╭──
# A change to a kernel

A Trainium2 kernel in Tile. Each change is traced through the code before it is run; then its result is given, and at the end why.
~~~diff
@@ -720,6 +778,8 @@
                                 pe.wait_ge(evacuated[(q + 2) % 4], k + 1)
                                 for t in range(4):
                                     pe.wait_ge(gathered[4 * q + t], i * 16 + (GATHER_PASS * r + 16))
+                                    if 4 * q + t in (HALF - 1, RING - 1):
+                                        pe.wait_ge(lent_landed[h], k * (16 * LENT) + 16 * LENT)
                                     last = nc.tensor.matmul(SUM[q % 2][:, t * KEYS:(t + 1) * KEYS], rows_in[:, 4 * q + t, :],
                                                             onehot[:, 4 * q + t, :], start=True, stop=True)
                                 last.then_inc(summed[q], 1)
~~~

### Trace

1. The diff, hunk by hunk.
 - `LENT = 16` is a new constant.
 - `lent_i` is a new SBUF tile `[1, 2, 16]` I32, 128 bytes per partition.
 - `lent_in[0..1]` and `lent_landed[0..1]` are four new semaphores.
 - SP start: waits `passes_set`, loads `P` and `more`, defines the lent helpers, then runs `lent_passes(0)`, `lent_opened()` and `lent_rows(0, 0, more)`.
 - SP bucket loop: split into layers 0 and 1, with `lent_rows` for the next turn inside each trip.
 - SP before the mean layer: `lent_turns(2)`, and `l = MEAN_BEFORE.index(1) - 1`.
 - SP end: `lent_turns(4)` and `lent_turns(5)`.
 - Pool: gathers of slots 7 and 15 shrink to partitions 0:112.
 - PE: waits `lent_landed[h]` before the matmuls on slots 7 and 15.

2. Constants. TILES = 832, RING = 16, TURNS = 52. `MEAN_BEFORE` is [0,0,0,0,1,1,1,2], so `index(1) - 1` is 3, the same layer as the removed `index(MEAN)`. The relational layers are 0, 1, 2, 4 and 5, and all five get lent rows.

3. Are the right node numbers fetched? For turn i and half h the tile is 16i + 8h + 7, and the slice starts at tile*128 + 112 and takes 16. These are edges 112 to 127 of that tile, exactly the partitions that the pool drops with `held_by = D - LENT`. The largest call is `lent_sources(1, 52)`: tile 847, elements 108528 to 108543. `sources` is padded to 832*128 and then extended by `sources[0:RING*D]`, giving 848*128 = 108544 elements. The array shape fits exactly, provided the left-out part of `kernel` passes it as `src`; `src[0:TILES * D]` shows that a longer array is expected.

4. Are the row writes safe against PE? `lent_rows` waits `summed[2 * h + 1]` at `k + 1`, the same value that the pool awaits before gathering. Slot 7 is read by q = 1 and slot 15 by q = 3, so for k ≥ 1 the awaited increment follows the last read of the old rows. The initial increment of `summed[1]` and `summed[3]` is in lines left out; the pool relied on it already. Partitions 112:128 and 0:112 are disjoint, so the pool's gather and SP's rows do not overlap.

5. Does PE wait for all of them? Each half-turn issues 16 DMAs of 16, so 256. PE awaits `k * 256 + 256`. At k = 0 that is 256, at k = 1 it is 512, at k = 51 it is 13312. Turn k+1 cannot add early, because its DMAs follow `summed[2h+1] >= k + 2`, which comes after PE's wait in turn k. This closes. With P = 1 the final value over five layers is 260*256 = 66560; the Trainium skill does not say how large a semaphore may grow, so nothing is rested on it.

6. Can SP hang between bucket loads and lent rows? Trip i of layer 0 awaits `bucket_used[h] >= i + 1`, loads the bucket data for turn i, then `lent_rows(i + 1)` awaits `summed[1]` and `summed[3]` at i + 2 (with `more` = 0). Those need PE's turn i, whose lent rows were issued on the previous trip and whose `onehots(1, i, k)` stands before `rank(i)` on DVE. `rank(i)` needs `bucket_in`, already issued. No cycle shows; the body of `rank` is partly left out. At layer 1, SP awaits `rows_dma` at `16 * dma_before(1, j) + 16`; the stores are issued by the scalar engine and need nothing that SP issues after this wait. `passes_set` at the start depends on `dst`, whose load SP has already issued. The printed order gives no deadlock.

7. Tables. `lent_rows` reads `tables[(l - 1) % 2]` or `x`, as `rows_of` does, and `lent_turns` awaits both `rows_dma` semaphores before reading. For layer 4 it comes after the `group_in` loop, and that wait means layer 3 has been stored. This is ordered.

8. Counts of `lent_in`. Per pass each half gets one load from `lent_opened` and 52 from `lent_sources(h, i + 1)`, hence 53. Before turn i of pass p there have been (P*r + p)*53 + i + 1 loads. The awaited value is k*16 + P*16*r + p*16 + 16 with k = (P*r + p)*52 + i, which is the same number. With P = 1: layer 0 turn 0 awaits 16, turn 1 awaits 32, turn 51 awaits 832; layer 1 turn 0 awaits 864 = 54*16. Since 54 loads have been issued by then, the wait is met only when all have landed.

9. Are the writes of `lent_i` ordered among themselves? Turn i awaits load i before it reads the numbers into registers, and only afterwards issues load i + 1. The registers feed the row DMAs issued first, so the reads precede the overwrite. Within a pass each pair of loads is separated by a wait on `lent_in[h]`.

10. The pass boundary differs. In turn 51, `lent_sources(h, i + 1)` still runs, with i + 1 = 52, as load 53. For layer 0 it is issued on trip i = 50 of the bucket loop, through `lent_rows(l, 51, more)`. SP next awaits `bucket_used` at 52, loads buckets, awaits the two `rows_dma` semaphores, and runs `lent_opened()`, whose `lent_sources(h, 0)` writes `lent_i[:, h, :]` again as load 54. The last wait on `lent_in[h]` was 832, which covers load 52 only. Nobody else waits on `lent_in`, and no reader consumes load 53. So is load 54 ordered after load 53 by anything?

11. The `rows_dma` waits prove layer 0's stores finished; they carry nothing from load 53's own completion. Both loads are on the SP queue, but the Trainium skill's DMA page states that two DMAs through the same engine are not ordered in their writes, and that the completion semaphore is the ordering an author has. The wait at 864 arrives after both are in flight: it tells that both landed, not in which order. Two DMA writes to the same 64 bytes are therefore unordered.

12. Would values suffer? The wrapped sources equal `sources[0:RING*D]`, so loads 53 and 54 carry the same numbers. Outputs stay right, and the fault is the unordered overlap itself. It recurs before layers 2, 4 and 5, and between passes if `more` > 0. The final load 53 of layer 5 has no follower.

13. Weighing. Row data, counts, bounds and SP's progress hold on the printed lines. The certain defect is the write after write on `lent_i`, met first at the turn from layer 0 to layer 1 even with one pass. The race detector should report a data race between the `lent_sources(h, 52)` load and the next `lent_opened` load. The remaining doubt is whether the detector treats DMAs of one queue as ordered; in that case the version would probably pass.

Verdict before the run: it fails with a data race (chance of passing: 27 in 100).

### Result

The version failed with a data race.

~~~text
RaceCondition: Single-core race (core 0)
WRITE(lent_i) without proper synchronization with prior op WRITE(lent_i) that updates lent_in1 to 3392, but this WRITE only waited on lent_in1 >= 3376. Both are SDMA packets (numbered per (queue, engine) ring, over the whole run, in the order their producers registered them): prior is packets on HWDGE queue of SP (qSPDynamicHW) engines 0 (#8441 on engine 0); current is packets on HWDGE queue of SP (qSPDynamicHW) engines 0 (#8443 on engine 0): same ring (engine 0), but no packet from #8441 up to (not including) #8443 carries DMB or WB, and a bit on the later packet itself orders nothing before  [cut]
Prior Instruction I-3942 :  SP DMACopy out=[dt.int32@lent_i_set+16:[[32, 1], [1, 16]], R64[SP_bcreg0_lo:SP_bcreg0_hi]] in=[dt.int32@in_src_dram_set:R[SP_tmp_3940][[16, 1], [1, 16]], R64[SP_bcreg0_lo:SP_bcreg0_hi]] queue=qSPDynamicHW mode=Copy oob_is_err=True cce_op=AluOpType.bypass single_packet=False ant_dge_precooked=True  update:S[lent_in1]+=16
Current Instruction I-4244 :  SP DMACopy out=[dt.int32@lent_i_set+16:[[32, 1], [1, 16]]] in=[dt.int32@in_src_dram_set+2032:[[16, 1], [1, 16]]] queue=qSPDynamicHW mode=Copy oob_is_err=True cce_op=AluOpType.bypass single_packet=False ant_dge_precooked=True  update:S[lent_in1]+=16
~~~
╰──
**Task goal**
Take the line above containing "are therefore unordered.", the line containing "12. Would values", and all lines in between, and copy them exactly without anything else.

**Answer to this problem**
11. The `rows_dma` waits prove layer 0's stores finished; they carry nothing from load 53's own completion. Both loads are on the SP queue, but the Trainium skill's DMA page states that two DMAs through the same engine are not ordered in their writes, and that the completion semaphore is the ordering an author has. The wait at 864 arrives after both are in flight: it tells that both landed, not in which order. Two DMA writes to the same 64 bytes are therefore unordered.

12. Would values suffer? The wrapped sources equal `sources[0:RING*D]`, so loads 53 and 54 carry the same numbers. Outputs stay right, and the fault is the unordered overlap itself. It recurs before layers 2, 4 and 5, and between passes if `more` > 0. The final load 53 of layer 5 has no follower.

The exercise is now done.